[Records drawn from a dataset]
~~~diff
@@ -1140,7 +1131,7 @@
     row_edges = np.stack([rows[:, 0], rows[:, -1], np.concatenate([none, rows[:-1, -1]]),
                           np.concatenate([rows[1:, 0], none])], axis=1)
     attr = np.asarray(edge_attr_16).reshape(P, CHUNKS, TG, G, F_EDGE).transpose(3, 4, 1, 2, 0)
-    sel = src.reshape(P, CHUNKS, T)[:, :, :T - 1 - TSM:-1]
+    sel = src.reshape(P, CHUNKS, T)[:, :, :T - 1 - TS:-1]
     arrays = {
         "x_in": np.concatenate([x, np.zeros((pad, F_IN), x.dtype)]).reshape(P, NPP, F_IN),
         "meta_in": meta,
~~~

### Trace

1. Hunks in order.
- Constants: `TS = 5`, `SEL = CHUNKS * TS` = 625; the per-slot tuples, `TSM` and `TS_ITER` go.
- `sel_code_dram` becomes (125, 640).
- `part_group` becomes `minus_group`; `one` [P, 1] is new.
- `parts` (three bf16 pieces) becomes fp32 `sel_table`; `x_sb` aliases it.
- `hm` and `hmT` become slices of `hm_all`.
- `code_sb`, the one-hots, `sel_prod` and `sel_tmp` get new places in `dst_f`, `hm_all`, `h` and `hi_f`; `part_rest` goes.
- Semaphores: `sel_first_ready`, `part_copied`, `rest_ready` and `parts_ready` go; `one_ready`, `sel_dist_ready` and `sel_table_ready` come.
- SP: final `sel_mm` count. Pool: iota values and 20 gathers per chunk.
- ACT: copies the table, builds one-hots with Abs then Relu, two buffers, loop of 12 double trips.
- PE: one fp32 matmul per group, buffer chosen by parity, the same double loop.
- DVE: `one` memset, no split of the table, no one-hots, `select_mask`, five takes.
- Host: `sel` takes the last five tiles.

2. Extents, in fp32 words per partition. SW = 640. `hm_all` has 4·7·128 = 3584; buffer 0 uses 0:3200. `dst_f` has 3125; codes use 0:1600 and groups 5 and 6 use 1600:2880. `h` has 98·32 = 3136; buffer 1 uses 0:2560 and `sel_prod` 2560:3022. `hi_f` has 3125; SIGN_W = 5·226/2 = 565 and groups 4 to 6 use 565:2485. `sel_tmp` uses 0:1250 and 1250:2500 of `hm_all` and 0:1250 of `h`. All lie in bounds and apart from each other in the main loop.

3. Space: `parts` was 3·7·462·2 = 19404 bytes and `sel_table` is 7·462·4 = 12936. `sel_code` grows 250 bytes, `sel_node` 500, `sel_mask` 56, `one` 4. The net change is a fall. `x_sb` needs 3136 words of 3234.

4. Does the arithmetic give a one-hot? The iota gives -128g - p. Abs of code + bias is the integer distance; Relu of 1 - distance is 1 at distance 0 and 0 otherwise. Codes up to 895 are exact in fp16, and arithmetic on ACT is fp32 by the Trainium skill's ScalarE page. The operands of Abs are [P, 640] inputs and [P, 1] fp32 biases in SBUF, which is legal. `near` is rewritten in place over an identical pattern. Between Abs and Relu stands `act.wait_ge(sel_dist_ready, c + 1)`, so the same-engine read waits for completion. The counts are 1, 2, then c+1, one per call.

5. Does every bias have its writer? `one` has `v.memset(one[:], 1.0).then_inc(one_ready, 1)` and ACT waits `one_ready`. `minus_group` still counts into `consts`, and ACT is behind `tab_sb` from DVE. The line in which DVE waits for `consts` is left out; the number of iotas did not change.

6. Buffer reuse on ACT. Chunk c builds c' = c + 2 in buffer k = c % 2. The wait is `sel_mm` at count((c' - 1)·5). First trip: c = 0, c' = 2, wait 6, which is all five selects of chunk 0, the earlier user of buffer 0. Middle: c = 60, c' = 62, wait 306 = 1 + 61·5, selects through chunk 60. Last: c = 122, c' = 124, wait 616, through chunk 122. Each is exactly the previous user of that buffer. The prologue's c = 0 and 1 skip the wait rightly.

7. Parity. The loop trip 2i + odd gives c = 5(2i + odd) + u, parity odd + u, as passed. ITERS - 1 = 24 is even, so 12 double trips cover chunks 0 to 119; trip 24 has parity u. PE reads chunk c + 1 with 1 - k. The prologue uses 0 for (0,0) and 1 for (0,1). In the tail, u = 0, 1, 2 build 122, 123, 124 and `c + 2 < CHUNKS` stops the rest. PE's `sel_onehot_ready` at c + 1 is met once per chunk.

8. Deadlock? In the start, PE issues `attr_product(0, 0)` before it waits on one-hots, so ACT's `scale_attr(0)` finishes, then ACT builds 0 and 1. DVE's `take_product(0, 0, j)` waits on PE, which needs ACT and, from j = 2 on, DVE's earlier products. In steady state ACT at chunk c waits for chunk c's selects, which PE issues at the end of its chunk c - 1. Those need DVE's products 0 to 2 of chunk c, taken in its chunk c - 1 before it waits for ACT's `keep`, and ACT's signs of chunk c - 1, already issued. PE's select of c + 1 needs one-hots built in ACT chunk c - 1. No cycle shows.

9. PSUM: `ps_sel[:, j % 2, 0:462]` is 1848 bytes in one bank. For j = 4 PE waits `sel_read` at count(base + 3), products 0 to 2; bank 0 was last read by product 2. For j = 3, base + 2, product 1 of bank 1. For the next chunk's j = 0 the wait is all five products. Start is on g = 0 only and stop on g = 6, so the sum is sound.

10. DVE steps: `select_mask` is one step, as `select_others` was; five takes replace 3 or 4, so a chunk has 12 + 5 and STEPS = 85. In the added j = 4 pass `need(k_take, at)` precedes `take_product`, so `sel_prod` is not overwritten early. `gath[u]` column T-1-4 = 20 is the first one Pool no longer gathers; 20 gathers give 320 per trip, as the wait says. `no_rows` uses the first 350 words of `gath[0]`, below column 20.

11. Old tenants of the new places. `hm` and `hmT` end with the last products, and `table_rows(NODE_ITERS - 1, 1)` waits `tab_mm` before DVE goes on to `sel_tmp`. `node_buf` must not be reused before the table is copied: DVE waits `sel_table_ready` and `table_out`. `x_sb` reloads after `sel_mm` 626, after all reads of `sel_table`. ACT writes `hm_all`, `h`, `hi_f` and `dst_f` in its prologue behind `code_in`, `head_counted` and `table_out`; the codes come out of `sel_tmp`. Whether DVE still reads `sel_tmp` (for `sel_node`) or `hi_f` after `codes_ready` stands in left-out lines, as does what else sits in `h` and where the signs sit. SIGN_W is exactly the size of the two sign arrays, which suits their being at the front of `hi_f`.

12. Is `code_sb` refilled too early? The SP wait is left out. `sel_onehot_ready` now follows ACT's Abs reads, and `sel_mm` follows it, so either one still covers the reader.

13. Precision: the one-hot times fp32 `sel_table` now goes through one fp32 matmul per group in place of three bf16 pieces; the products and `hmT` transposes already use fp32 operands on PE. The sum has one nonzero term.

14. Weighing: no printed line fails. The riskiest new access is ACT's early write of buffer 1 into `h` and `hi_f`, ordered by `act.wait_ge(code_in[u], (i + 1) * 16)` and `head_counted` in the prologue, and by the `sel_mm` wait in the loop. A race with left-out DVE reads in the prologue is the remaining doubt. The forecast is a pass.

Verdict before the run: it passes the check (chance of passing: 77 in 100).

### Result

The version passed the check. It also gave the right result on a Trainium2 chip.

**INSTRUCTIONS TO FOLLOW**
Transcribe each line of the data above, unaltered, from the one where "last five tiles." appears to the one where "2. Extents, in" appears, inclusive of both.

**WRITTEN ANSWER**
- Host: `sel` takes the last five tiles.

2. Extents, in fp32 words per partition. SW = 640. `hm_all` has 4·7·128 = 3584; buffer 0 uses 0:3200. `dst_f` has 3125; codes use 0:1600 and groups 5 and 6 use 1600:2880. `h` has 98·32 = 3136; buffer 1 uses 0:2560 and `sel_prod` 2560:3022. `hi_f` has 3125; SIGN_W = 5·226/2 = 565 and groups 4 to 6 use 565:2485. `sel_tmp` uses 0:1250 and 1250:2500 of `hm_all` and 0:1250 of `h`. All lie in bounds and apart from each other in the main loop.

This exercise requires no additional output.